Alors que le Conseil européen du 19 mars 2015 conditionne la levée des sanctions à une application intégrale des accords de Minsk II, leur mise en œuvre, plus d’un an après, est loin d’être satisfaisante, et ce malgré tous les efforts déployés par les médiateurs : la situation sécuritaire sur le terrain demeure précaire, avec des violations répétées du cessez-le-feu ; les réformes politiques en Ukraine n’ont pas particulièrement avancé ; la question de la Crimée se pose toujours et la Russie contrôle encore près de 400 kilomètres de frontières communes.
Certes, quelques avancées récentes permettent d’équilibrer légèrement ce bilan, mais elles restent bien minimes face à la situation réelle sur le terrain.
Celle-ci ne saurait perdurer, et nous devons, par la voie diplomatique, impulser une relance du processus de résolution.
Plus encore, sur le plan international, alors que nous traversons une période de grande instabilité, notamment dans notre voisinage proche et éloigné, l’Union européenne peut-elle se passer d’un partenaire tel que la Russie ?
Face aux défis multidimensionnels auxquels nous sommes aujourd’hui confrontés, à la fois sécuritaires, diplomatiques et humanitaires, nous devons placer notre action dans le cadre d’une coalition internationale la plus large possible.
Force est de constater que la Russie est un interlocuteur incontournable sur la scène internationale et constitue un partenaire dans notre engagement au Moyen-Orient dans la lutte contre Daech. Il paraît donc nécessaire de multiplier les échanges, afin de répondre à ces enjeux communs.
Je me permets ici de citer un passage du livre intitulé Qui est l’ennemi ? du ministre de la défense : « Face à cette menace, dont l’ambition et les canaux sont mondiaux, il nous faut suivre une stratégie elle-même mondiale qui puisse associer tous ceux – et ils sont nombreux – qui se retrouvent désignés par Daech comme ses ennemis, mais aussi, plus largement, tous les membres des Nations unies. » Dont acte.
Une fois cela dit, je ne souhaite pas non plus laisser entendre que seules les sanctions européennes ont un impact sur nos relations avec la Russie. En effet, non seulement la Russie a violé le droit international, mais elle a également mis en place un certain nombre de mesures de rétorsion au travers, notamment, d’embargos sur les produits alimentaires.
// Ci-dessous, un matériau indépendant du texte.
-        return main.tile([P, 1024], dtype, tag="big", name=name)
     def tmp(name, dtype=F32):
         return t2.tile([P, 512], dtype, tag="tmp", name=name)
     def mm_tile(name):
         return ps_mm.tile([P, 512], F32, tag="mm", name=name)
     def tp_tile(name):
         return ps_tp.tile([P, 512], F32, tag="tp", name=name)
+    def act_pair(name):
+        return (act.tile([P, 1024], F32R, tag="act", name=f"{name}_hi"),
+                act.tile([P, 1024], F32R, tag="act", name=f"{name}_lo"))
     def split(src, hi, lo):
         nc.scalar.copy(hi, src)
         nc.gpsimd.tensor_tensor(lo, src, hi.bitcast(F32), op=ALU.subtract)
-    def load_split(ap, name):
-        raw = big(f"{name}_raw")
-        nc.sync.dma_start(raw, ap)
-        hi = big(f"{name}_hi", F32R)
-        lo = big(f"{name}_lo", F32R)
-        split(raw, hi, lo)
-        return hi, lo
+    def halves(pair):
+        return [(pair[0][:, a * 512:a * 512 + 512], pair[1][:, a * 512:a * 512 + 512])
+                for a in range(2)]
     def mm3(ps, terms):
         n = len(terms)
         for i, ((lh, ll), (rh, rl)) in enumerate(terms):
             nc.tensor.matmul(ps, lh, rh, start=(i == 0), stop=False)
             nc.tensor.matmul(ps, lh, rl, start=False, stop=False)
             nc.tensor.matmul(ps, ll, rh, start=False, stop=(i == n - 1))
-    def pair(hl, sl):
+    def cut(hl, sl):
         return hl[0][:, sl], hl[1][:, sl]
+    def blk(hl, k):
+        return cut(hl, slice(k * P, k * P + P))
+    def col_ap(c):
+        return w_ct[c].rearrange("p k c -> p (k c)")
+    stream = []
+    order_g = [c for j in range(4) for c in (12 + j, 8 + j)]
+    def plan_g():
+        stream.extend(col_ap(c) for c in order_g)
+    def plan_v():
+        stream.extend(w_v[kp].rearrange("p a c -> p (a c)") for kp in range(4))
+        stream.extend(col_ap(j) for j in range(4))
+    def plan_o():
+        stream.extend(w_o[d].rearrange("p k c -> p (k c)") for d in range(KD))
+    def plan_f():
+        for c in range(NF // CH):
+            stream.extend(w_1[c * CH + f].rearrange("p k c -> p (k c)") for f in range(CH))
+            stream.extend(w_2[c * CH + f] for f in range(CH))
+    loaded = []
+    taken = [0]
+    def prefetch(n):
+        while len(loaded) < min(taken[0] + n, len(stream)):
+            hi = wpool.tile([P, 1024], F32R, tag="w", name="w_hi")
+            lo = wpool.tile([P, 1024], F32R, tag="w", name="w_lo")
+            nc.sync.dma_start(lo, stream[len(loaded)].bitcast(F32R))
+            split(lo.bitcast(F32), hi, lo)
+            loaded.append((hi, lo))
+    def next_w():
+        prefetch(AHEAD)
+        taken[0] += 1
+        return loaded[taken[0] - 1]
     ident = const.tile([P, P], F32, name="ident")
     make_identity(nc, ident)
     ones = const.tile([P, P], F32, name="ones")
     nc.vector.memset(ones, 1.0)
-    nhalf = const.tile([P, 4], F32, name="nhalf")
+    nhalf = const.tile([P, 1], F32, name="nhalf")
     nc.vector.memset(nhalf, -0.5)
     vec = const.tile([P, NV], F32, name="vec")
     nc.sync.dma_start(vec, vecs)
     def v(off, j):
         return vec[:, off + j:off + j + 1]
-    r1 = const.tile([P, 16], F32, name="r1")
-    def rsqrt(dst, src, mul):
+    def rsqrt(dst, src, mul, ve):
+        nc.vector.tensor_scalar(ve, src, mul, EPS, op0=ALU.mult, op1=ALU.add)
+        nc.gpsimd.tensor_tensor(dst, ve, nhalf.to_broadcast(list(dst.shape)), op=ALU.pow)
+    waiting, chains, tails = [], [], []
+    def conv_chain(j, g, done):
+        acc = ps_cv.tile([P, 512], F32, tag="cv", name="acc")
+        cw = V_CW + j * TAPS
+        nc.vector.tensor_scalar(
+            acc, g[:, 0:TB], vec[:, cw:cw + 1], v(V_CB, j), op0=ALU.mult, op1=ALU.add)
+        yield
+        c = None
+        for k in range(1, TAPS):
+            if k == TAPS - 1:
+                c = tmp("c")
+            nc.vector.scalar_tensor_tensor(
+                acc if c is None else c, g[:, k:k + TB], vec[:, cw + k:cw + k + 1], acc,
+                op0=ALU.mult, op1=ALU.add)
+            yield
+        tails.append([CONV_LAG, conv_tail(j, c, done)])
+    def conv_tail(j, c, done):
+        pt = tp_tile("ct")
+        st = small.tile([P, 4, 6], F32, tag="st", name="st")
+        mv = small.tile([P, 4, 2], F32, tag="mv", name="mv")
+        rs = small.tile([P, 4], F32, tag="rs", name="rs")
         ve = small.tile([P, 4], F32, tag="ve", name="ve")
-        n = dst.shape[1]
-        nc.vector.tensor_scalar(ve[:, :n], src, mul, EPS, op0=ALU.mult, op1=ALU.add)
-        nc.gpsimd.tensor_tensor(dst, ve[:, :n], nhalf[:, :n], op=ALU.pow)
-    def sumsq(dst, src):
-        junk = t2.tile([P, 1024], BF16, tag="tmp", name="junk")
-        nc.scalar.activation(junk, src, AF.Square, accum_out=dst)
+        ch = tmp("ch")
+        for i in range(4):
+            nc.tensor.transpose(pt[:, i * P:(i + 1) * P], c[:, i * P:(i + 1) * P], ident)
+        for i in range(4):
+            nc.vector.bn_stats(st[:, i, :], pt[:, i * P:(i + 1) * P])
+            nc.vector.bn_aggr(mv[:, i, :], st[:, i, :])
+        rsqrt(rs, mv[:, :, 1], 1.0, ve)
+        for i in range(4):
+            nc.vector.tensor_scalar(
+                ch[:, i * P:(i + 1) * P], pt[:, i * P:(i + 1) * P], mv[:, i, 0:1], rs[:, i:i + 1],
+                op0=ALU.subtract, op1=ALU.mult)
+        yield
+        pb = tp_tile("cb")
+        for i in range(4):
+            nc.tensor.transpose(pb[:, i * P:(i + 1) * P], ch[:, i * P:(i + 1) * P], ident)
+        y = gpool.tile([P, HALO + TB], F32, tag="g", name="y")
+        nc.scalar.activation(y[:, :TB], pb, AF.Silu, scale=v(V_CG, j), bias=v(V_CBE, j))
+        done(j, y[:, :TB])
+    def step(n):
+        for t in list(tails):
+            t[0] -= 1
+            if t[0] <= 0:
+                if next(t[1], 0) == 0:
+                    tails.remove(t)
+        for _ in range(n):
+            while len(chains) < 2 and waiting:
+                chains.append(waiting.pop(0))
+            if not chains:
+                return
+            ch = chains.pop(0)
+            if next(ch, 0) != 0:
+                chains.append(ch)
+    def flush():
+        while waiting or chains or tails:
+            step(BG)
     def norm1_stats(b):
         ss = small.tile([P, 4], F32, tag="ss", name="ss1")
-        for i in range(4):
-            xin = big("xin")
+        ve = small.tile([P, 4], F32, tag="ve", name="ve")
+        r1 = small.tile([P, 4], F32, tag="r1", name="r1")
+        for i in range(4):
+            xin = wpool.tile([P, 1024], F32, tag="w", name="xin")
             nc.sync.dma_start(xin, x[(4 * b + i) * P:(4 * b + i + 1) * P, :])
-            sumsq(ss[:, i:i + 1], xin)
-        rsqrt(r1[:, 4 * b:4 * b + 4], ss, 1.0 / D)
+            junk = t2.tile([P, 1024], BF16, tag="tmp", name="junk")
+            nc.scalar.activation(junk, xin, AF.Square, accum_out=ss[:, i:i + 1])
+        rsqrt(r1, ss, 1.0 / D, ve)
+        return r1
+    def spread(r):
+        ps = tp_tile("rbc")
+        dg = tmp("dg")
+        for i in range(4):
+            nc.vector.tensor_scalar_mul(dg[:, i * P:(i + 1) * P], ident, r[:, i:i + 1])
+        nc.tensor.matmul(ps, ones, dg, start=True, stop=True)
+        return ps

Et la persistance de cette situation se fait au détriment direct des populations et des entreprises des deux côtés.
Le volume des échanges entre l’Union européenne et la Russie a été divisé par deux et, en un an, les exportations alimentaires européennes vers la Russie ont chuté de 29 %.
C’est pourquoi il était important que la réciprocité des engagements du côté russe soit explicitement intégrée au dispositif de la résolution, notamment en ce qui concerne l’embargo décidé antérieurement à la crise ukrainienne et qui pénalise grandement nos agriculteurs.
Dans l’état actuel du texte, tout en saluant la démarche de conciliation qui a été entreprise, tout en rappelant l’objectif final de s’acheminer vers une mise en œuvre effective et complète des accords de Minsk II et tout en reconnaissant l’impasse diplomatique dans laquelle nous sommes, la majorité du groupe écologiste, avec des divergences de points de vue, s’abstiendra.